Donovan Sean 4
4 · BETA Technologies, Inc. · Filed Apr 16, 2026
Research Summary
AI-generated summary of this filing
BETA COO Sean Donovan Receives 35,491-Share Award
What Happened
- Sean Donovan, Chief Operating Officer of BETA Technologies (BETA), was reported to have acquired 35,491 shares on 2026-04-14 as an award/vesting (transaction code A). The filing lists the acquisition price as $0.00 (shares issued upon vesting), so no cash purchase or open-market sale occurred.
Key Details
- Transaction date and price: April 14, 2026 — 35,491 shares acquired at $0.00 per share (award/vesting).
- Shares owned after transaction: Not disclosed in the information provided in this summary.
- Footnote: These shares represent Class A common stock received upon the vesting of performance-based restricted stock units (PSUs) granted on January 30, 2026; each PSU equals the contingent right to one share and vested because specified performance criteria were met.
- Filing timeliness: Report filed April 16, 2026 — within the typical two-business-day Section 16 reporting window (not marked late).
Context
- These were compensation-driven PSUs that converted to shares upon meeting performance targets; such awards are routine executive compensation and do not by themselves indicate buying or selling intent. No option exercise, sale, or cashless transaction is indicated — this is an issuance/vesting event.
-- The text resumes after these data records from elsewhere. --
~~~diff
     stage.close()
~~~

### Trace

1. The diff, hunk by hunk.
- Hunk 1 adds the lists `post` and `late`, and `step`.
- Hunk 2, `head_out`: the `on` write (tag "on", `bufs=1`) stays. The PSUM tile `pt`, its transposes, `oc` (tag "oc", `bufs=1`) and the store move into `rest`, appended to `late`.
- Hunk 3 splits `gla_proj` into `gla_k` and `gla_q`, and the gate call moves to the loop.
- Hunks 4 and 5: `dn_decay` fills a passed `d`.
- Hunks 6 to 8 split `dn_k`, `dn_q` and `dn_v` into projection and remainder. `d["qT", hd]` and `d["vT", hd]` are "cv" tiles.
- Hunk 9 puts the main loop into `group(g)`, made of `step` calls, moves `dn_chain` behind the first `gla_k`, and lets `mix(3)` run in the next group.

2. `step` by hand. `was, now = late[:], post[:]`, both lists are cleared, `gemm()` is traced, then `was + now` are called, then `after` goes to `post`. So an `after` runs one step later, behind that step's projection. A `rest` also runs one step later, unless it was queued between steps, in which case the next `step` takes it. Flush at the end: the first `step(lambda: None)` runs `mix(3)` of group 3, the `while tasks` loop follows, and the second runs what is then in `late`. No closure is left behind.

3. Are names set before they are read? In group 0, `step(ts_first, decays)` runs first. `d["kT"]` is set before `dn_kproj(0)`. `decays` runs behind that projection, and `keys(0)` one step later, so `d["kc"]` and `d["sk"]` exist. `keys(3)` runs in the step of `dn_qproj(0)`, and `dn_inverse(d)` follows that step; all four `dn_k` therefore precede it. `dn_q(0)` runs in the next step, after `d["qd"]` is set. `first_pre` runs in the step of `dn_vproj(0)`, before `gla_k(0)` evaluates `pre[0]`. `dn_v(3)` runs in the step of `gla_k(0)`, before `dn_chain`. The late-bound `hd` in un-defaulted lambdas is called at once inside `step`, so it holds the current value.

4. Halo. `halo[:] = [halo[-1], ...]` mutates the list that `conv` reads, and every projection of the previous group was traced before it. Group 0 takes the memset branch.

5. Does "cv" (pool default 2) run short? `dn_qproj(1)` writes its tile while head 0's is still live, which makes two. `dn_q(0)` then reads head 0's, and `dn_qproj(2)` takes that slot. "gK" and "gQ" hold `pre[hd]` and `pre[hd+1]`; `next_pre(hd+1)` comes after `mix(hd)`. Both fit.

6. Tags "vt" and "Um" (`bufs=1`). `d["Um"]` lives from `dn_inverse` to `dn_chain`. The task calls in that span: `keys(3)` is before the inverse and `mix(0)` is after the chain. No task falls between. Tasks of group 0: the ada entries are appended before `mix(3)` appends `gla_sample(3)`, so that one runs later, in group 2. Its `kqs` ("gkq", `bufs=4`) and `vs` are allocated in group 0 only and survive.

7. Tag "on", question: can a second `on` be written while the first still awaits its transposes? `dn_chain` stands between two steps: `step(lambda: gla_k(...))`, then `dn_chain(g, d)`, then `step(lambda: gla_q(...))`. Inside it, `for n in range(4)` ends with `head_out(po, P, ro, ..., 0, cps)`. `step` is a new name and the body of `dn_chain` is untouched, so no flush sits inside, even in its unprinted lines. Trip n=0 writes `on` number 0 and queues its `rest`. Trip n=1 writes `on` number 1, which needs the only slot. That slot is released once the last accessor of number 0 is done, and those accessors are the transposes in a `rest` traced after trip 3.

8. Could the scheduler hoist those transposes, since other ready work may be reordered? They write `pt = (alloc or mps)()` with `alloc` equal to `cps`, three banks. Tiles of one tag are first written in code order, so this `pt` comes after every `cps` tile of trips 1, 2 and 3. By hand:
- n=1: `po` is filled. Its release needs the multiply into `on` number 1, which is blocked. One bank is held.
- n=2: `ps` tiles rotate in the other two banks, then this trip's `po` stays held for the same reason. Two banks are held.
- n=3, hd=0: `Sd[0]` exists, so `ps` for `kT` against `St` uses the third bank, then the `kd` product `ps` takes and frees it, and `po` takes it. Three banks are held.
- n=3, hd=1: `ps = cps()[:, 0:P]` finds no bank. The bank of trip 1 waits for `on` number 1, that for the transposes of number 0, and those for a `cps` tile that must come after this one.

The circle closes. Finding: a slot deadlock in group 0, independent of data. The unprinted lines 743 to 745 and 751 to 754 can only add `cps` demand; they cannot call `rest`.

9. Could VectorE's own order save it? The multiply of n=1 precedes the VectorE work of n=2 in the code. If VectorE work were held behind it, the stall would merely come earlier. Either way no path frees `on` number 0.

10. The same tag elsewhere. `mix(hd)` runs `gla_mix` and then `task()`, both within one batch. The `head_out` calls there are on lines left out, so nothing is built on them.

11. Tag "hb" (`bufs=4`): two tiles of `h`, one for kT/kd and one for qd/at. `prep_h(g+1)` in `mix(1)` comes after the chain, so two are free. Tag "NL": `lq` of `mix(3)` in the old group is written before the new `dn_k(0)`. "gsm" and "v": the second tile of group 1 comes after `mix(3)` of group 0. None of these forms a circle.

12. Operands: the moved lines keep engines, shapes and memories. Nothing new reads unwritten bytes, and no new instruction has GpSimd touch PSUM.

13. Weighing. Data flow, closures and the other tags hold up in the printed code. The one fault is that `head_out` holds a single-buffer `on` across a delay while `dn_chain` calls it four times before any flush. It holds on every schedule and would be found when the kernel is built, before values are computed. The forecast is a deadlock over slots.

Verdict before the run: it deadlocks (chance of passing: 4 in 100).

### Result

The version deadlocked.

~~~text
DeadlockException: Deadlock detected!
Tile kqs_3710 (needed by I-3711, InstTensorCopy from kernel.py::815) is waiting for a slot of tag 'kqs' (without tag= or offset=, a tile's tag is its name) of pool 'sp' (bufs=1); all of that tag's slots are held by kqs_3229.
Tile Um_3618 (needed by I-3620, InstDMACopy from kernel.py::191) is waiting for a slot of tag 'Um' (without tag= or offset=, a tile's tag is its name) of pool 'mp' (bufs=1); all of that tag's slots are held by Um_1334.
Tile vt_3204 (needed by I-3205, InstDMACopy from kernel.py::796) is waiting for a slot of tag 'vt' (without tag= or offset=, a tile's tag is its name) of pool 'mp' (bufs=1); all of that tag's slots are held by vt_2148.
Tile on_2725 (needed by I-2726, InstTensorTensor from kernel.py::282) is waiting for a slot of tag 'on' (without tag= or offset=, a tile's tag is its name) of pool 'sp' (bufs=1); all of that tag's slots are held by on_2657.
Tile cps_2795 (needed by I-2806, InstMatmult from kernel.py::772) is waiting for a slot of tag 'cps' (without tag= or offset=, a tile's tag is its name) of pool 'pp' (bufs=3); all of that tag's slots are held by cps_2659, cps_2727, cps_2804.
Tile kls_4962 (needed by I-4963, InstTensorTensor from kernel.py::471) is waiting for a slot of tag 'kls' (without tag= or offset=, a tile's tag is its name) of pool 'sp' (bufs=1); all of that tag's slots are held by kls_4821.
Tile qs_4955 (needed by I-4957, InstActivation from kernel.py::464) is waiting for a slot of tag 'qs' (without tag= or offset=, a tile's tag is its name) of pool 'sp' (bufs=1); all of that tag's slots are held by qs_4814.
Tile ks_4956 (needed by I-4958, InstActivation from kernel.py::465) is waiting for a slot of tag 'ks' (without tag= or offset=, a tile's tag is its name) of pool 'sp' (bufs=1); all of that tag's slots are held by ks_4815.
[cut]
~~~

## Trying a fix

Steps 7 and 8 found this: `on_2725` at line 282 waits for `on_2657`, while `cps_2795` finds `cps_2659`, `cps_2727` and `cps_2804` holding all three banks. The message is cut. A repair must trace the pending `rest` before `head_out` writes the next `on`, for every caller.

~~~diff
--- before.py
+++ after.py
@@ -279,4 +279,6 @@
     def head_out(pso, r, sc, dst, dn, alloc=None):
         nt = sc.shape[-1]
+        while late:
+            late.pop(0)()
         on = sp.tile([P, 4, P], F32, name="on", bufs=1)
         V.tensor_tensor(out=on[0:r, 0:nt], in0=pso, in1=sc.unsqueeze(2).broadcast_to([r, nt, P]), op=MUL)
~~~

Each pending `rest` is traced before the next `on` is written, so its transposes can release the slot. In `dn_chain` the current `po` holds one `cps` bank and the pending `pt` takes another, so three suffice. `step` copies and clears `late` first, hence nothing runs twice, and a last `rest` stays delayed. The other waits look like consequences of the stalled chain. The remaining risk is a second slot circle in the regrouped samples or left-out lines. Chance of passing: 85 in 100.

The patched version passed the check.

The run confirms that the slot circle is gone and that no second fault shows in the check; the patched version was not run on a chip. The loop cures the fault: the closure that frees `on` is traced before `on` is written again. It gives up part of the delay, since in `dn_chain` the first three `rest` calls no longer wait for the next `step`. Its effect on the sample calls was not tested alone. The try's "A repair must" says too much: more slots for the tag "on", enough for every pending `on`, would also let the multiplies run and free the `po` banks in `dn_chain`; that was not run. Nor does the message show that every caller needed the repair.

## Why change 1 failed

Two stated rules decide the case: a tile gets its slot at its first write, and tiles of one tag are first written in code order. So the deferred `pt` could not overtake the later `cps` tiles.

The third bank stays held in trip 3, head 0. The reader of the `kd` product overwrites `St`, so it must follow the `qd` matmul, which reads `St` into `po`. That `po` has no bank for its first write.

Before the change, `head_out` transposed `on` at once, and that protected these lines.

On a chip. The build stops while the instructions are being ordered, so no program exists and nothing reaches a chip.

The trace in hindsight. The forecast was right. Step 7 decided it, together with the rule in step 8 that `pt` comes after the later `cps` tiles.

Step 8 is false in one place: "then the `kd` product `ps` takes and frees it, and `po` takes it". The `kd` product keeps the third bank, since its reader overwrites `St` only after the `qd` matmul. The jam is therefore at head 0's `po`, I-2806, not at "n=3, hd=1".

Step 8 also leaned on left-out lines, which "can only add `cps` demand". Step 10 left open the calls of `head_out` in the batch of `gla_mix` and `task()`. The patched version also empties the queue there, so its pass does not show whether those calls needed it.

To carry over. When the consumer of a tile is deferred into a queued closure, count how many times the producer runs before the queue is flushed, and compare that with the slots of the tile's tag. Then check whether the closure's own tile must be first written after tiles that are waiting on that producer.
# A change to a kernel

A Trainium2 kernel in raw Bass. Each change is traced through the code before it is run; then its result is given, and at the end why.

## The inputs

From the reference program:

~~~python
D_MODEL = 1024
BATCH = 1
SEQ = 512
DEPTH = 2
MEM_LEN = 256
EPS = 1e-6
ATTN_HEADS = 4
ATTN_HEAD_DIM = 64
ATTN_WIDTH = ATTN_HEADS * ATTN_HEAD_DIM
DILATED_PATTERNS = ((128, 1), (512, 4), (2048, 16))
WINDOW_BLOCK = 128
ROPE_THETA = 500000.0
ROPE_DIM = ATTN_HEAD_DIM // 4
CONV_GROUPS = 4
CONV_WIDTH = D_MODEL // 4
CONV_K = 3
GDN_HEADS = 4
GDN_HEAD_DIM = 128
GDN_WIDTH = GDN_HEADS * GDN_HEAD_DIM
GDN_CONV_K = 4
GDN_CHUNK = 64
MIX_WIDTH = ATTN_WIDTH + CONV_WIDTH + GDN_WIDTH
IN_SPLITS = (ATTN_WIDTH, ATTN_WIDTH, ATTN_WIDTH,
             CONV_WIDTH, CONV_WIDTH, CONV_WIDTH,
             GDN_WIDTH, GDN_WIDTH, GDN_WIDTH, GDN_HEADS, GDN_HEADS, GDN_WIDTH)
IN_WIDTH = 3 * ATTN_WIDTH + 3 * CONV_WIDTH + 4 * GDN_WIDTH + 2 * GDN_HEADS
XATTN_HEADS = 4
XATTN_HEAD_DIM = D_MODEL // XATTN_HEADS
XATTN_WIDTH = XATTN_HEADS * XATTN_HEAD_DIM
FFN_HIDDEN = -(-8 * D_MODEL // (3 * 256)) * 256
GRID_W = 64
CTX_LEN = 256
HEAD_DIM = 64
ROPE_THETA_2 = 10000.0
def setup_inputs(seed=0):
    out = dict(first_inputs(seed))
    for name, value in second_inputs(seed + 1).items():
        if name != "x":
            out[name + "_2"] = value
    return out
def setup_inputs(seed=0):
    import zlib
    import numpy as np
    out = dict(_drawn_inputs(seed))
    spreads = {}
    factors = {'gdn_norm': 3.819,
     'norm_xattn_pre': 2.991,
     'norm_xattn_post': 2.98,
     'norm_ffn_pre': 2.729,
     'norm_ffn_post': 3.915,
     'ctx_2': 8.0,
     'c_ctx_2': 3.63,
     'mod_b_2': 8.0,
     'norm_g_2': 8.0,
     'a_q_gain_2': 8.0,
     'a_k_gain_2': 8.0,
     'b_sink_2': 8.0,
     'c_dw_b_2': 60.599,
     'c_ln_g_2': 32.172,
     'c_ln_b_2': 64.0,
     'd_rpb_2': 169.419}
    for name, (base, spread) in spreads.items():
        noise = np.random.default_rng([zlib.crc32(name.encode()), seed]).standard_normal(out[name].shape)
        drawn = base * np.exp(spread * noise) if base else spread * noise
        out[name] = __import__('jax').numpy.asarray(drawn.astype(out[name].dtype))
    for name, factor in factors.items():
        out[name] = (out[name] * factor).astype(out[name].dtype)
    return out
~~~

Insider Transaction Report
Form 4
Donovan Sean
CHIEF OPERATING OFFICER
Transactions
- Award
Class A common stock
[F1]2026-04-14+35,491→ 195,203 total
Footnotes (1)
- [F1]Represents shares of Class A common stock received upon the vesting of performance-based restricted stock units ("PSUs") awarded to the Reporting Person on January 30, 2026, which vested based on the Issuer's satisfaction of certain performance criteria. In light of the performance-based vesting criteria of the PSUs, such shares were not previously reportable under Section 16. Each PSU represents the contingent right to receive one share of Class A common stock of the Issuer.